OS Level Tuning

      +

      OS level parameters you can use to tune _Couchbase Sync Gateway

      Introduction

      To get the most out of Sync Gateway, it may be necessary to tune a few parameters of the OS.

      Raising the maximum number of file descriptors available to Sync Gateway is important because it directly affects the maximum number of sockets the Sync Gateway can have open, and therefore the maximum number of endpoints that the Sync Gateway can support.

      The instructions here are geared towards CentOS deployments.

      Operating System File Descriptor Limits

      Increase the max number of file descriptors available to all processes.

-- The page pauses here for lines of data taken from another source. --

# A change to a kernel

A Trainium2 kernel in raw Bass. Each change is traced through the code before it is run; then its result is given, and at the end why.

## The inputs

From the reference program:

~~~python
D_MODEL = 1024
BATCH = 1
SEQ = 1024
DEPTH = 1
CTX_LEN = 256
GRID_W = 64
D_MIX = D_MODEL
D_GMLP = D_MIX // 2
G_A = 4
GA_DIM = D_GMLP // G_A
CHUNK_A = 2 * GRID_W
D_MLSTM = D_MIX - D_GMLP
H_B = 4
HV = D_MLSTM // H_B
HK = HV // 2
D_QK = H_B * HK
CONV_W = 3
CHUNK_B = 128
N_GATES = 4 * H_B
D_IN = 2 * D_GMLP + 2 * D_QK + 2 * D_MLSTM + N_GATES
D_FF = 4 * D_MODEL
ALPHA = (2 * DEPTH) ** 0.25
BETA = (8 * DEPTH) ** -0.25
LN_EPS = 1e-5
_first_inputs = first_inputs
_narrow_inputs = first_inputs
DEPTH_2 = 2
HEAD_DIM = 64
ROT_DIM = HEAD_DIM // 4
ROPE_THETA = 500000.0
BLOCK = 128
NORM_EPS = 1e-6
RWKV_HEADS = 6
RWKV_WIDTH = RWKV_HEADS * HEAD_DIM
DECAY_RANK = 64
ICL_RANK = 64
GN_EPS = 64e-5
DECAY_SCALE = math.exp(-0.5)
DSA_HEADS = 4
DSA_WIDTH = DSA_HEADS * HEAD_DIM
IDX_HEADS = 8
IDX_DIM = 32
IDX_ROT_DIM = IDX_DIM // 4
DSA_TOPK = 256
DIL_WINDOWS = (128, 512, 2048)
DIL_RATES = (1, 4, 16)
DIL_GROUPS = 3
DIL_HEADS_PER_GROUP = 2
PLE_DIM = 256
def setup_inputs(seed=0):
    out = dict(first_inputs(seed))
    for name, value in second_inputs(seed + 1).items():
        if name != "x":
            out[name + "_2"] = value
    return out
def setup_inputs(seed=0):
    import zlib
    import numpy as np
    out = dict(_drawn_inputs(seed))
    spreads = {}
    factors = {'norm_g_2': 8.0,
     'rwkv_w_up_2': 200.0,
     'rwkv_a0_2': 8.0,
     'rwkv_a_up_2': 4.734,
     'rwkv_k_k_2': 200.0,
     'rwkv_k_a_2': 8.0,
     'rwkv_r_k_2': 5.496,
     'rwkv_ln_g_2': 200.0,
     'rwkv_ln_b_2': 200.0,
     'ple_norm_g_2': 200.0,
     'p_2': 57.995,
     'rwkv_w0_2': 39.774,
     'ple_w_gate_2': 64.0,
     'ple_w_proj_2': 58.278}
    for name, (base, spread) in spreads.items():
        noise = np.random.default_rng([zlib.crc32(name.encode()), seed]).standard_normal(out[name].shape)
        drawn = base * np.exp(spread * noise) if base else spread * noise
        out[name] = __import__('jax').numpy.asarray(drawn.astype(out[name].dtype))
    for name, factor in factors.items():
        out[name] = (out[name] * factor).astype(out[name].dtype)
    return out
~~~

      Set the number of system wide file descriptors
      1. Edit the /etc/sysctl.conf file

      2. Add the following line.

        fs.file-max = 500000
      3. Apply the changes by running the following command.

        $ sysctl -p (1)
        1 The -p will persist the change across reboots

      Sync Gateway File Descriptor Limits

      Configure the maximum number of open files descriptors in Sync Gateway in line with the above changes.

      Example 1. Set the Maximum File Descriptors
      {
        ...
        "max_file_descriptors:": 250000, (1)
        ...
      }
      1 Default = 5000

      Service File Descriptor Limits

      For systemd config

      The /usr/lib/systemd/system/sync_gateway.service has a hardcoded limit specified by LimitNOFILE=65535.

      To increase that, edit the /sync_gateway.service file to your desired value and restart the service.

      Process File Descriptor Limits

      If you are running Sync Gateway outside of systemd, use the following instructions.

      If you are using systemd, you can skip this section.
      1. Increase the ulimit setting for max number of file descriptors available to a single process. For example, setting it to 250K will allow the Sync Gateway to have 250K connections open at any given time, and leave 250K remaining file descriptors available for the rest of the processes on the machine. These settings are just an example, you will probably want to tune them for your own particular use case.

        $ ulimit -n 250000
      2. To persist the ulimit change across reboots, add the following lines to:
        /etc/security/limits.conf.

        * soft nofile 250000
        * hard nofile 250000
      3. Verify your changes by running the following commands.

        $ cat /proc/sys/fs/file-max
        $ ulimit -n

        The output value of both commands above should be 250000.

      TCP Keepalive Parameters

      If you have already raised the maximum number of file descriptors available to Sync Gateway, but you are still seeing "too many open files" errors, you may need to tune the TCP Keepalive parameters.

      Understanding the Problem

      Mobile endpoints tend to abruptly disconnect from the network without closing their side of the connection, as described in Section 2.3. (Checking for dead peers) of the TCP-Keepalive-HOWTO.

      By default, these connections will hang around for approximately 7200 seconds (2 hours) before they are detected to be dead and cleaned up by the tcp/ip stack of the Sync Gateway process. If enough of these connections accumulate, you can end up seeing "too many open files" errors on Sync Gateway.

      If you are seeing "too many open files" errors, you can count the number of established connections coming into your sync gateway with the following command:

      $ lsof -p <sync_gw_pid> | grep -i established | wc -l

      If the value returned is near your max file descriptor limit, then you can either try increasing the max file descriptor limit even higher, or tuning the TCP Keepalive parameters to reduce the amount of time that dead peers will cause a socket to be held open on their behalf.

      Linux Instructions (CentOS)

      Tuning the TCP Keepalive settings is not without its downsides — it will increase the amount of overall network traffic on your system, because the tcp/ip stack will be sending more frequent Keepalive packets in order to detect dead peers faster.

      The following settings will reduce the amount of time that dead peer connections hang around from approximately 2 hours down to approximately 30 minutes. Add the following lines to your /etc/sysctl.conf file:

      net.ipv4.tcp_keepalive_time = 600
      net.ipv4.tcp_keepalive_intvl = 60
      net.ipv4.tcp_keepalive_probes = 20

      This translates to:

      1. The keepalive routines wait initially for 10 minutes (600 secs) before sending the first keepalive probe

      2. Resend the probe every minute (60 seconds).

      3. If no ACK response is received for 20 consecutive times, the connection is marked as broken.

      To reduce the amount of time even further, you can reduce the tcp_retries2 value. Add the following line to your /etc/sysctl.conf file:

      net.ipv4.tcp_retries2 = 8

      To activate the changes and persist them across reboots, run:

      $ sysctl -p

      See Using TCP keepalive under Linux for more details on setting these parameters.